Goal of the exercise:
Pick out every line in the data below that holds "only".
==============================
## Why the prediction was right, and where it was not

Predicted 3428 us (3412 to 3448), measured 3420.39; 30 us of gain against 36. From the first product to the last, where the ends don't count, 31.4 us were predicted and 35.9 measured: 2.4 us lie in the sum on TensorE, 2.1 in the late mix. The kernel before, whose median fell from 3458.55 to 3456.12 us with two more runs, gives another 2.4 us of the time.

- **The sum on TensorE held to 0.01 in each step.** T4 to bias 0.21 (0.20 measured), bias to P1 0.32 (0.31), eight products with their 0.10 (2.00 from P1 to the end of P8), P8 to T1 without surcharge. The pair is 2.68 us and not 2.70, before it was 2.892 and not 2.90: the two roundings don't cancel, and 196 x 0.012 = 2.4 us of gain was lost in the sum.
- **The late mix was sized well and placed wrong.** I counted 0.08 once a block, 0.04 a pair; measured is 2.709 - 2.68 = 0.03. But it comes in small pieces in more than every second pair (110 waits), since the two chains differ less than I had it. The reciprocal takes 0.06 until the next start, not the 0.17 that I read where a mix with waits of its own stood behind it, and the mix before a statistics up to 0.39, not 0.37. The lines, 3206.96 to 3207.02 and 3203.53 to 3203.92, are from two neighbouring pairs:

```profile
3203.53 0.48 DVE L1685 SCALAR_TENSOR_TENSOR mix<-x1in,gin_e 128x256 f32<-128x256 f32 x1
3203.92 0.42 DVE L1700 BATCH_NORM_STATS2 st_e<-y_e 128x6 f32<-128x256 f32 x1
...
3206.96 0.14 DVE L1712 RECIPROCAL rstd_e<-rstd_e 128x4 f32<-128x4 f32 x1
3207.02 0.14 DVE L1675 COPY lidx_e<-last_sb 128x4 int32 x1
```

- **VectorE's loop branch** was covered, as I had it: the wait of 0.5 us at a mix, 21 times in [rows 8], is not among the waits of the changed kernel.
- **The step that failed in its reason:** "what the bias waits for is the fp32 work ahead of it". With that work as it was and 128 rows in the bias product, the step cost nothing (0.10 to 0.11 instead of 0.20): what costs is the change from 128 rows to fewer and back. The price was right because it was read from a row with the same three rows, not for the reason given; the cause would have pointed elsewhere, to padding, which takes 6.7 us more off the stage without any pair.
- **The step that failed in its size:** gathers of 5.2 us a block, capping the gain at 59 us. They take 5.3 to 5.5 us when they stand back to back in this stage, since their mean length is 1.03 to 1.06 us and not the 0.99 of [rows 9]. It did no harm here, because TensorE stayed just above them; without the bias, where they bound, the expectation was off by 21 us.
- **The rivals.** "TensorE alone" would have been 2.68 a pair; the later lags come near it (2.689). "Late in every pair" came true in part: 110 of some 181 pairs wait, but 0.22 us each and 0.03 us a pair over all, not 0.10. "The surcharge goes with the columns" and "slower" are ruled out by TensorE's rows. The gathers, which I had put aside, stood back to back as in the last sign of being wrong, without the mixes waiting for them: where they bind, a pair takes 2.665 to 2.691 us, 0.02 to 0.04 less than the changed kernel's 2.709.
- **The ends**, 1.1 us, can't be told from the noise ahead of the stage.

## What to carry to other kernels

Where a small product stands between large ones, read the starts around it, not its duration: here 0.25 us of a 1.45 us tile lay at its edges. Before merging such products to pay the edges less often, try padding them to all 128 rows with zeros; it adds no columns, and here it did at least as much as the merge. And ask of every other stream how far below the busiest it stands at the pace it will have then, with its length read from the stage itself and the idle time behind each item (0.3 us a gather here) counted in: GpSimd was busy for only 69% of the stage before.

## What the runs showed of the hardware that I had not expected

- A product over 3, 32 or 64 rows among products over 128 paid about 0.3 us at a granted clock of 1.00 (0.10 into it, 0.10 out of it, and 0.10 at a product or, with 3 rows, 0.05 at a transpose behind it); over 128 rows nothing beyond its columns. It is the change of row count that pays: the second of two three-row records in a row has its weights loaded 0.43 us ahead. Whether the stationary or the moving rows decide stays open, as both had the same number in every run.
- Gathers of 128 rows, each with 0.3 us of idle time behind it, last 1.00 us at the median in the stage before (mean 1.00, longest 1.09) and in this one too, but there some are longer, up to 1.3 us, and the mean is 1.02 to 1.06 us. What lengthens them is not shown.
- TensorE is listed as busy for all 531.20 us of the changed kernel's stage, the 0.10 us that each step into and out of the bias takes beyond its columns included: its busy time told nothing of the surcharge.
==============================
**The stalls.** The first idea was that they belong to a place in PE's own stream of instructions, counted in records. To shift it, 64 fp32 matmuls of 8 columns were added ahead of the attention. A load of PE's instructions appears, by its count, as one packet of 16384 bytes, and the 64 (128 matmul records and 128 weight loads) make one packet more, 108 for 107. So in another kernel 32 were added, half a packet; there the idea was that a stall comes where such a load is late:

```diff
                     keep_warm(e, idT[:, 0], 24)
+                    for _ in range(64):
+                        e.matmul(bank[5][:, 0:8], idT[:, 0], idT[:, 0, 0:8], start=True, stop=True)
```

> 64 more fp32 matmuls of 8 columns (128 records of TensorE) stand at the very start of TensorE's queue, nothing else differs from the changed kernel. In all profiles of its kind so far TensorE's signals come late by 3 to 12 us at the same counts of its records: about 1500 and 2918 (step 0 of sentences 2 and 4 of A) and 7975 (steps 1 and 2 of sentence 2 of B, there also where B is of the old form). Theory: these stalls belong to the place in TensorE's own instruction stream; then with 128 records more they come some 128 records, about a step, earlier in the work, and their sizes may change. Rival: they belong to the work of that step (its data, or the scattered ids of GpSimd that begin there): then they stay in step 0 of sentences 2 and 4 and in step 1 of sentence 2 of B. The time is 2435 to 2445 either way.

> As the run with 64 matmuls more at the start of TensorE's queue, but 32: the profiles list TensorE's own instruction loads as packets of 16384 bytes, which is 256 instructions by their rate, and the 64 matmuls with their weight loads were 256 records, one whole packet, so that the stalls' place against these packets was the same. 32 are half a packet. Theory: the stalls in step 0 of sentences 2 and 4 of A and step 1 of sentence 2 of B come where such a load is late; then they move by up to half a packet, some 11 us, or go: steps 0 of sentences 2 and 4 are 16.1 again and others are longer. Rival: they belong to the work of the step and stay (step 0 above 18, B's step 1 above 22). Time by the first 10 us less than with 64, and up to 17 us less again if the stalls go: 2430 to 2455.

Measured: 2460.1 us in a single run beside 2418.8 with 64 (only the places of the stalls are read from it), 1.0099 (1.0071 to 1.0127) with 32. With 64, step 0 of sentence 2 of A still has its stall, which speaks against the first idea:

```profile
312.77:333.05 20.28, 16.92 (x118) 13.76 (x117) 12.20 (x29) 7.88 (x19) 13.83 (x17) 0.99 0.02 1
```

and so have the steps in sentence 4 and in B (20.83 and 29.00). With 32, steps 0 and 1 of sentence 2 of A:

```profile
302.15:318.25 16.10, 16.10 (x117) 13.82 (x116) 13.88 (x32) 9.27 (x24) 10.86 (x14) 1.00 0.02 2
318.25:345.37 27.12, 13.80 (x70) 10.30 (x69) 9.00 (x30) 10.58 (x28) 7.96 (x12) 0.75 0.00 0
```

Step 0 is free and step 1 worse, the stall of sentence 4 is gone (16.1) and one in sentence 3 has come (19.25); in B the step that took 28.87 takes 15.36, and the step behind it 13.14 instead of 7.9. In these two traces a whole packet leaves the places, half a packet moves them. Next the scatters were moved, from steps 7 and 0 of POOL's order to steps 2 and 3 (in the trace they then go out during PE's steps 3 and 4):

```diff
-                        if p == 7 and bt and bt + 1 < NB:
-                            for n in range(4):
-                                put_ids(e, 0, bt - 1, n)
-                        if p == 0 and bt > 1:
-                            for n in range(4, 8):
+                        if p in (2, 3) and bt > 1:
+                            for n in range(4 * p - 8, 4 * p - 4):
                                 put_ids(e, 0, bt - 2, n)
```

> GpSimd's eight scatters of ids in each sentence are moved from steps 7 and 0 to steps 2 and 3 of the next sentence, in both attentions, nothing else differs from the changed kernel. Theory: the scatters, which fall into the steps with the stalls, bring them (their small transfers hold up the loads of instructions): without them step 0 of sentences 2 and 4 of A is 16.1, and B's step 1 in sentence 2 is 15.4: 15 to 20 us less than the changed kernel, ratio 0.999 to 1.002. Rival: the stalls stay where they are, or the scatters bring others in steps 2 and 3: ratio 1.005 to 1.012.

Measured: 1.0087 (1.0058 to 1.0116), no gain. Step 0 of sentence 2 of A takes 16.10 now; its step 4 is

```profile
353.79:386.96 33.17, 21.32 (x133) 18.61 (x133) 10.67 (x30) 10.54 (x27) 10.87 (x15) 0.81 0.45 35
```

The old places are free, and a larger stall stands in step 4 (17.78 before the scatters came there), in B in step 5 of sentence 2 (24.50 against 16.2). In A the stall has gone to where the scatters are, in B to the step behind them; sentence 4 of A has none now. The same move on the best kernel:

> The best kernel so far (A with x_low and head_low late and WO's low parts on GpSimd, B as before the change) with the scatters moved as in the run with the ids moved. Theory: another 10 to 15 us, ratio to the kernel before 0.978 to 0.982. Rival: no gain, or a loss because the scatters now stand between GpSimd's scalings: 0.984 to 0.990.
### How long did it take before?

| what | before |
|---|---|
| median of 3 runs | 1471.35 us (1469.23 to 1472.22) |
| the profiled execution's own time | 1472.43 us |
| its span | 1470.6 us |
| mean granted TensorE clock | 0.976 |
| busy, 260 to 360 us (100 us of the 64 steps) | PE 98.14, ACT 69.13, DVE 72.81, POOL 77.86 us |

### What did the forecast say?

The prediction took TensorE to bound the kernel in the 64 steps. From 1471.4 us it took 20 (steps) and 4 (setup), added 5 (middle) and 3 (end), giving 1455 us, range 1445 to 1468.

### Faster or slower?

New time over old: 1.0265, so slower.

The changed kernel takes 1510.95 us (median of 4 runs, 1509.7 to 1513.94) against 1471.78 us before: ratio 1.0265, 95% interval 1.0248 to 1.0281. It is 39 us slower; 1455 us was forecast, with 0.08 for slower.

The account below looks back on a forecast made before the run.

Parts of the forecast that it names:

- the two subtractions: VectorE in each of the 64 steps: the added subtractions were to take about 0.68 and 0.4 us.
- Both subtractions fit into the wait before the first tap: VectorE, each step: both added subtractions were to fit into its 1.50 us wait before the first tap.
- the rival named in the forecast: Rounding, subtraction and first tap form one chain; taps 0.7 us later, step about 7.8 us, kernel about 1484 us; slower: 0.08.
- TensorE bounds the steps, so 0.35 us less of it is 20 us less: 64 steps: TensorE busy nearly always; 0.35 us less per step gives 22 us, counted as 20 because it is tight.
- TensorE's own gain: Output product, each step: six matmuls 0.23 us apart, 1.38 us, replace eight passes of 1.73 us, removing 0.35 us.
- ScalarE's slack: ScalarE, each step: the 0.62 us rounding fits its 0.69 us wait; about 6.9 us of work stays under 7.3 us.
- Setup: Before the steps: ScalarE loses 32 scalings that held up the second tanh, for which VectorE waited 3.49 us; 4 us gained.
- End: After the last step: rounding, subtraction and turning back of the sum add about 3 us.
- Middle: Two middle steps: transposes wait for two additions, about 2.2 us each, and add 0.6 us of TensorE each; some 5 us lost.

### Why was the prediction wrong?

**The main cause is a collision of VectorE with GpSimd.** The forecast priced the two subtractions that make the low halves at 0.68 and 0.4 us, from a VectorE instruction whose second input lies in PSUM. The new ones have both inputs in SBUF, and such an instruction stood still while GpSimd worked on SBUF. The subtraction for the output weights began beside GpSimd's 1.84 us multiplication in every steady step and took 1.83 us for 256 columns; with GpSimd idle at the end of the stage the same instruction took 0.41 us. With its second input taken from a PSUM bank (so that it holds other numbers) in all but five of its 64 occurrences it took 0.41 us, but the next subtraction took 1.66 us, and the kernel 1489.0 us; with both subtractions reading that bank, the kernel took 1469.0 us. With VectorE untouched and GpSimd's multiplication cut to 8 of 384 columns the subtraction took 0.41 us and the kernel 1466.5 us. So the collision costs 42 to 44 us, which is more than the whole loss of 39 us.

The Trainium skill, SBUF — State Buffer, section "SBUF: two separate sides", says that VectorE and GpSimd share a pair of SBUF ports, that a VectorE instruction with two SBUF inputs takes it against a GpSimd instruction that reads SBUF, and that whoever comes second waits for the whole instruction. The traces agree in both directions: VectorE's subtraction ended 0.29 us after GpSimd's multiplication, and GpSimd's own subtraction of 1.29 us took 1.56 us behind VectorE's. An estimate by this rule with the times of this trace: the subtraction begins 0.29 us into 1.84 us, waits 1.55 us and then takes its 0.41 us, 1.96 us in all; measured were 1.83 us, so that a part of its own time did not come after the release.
==============================
Written reply:
Where a small product stands between large ones, read the starts around it, not its duration: here 0.25 us of a 1.45 us tile lay at its edges. Before merging such products to pay the edges less often, try padding them to all 128 rows with zeros; it adds no columns, and here it did at least as much as the merge. And ask of every other stream how far below the busiest it stands at the pace it will have then, with its length read from the stage itself and the idle time behind each item (0.3 us a gather here) counted in: GpSimd was busy for only 69% of the stage before.
Measured: 2460.1 us in a single run beside 2418.8 with 64 (only the places of the stalls are read from it), 1.0099 (1.0071 to 1.0127) with 32. With 64, step 0 of sentence 2 of A still has its stall, which speaks against the first idea:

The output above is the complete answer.